Я вошел в комнату. Грибоедов сжал свои тонкие губы, посмотрел из-под очков и прибавил уже без смеха, с неизъяснимою горечью:
— Народу до нас дела нет. Он разрознен с нами навеки. Господа и крестьяне в России — двух разных племен. И каким черным волшебством это сделалось, что мы чужие между своими? Изверги, шуты гороховые, хуже, чем немцы. Петрушкины дети…
— Какой Петрушка?
— Да он же, любимчик ваш, Петр Великий, чтоб ему…
Выругался, засмеялся опять и забренчал одним пальцем по клавишам рылеевскую песенку:
— Ну, право же, господа, поедемте-ка лучше в Шустер-клуб. Сколько там портеру и как дешево! Зададим тринкену и к черту политику!
Идучи домой с Иваном Ивановичем Пущиным, напомнил я ему, как намедни Грибоедов звал нас в церковь: «В храмах Божьих, — говорит, — собираются русские люди, думают и молятся по-русски. Мы — русские только в церкви».
Пущин задумался.
— Что ж, — говорит, — а ведь это, пожалуй, и правда?
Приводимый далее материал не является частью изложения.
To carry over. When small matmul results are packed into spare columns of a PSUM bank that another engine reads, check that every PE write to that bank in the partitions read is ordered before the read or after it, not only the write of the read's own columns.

— Какая правда? Вы-то сами, — говорю, — в церковь ходите?
— Хожу.
— И за царя молитесь?
— Нет; да ведь это не главное.
— Как же не главное, когда царь — глава церкви?
— Не царь, а Христос.
— У кого Христос, а у нас царь.
— Почему у нас?
— А потому, что государи российские суть главою церкви.
— Вы это откуда?
Я сказал, откуда. Удивился он.
— Чудн'o. Как же этого никто не знает?
— Да, — говорю, — самодержавие свергаем, а на чем оно стоит, не знаем.
Помолчали.
— Так-то, — говорю, — Иван Иванович. Уж лучше в Шустер-клуб, чем в церковь. А то ведь — кощунство: что для народа — святыня, то для нас — трын-трава, по рылеевской песенке…
— Или сухая курица, — усмехнулся Пущин.
— Как это, — говорю, — сухая курица?
— А в Москве, — объясняет, — такой человек был: нарочно ездил в Киев, чтобы отведать мощи, и на вопрос, какого они вкуса, отвечал: «Точно сухая курица, — ни сока, ни вкуса»…
Я не понял было, а потом рассмеялся так, что задохся, а Пущин посмотрел на меня с удивлением.
— Вот именно, святые мощи, как сухую курицу, жуем!
Июля 11. Булгарин и Греч — издатели подлейших «Литературных Листков». Об этой парочке в «Сумасшедшем доме» Воейкова:
Собаки — оба, Греч и Булгарин: гадят при всех и глядят на всех невинными глазами.
— Правда, что Греч служит в тайной полиции? — спросил намедни Рылеев.
— Вздор! Он предлагал себя, да его не взяли, — ответил Булгарин.
А подвыпив, начал обнимать и целовать Греча.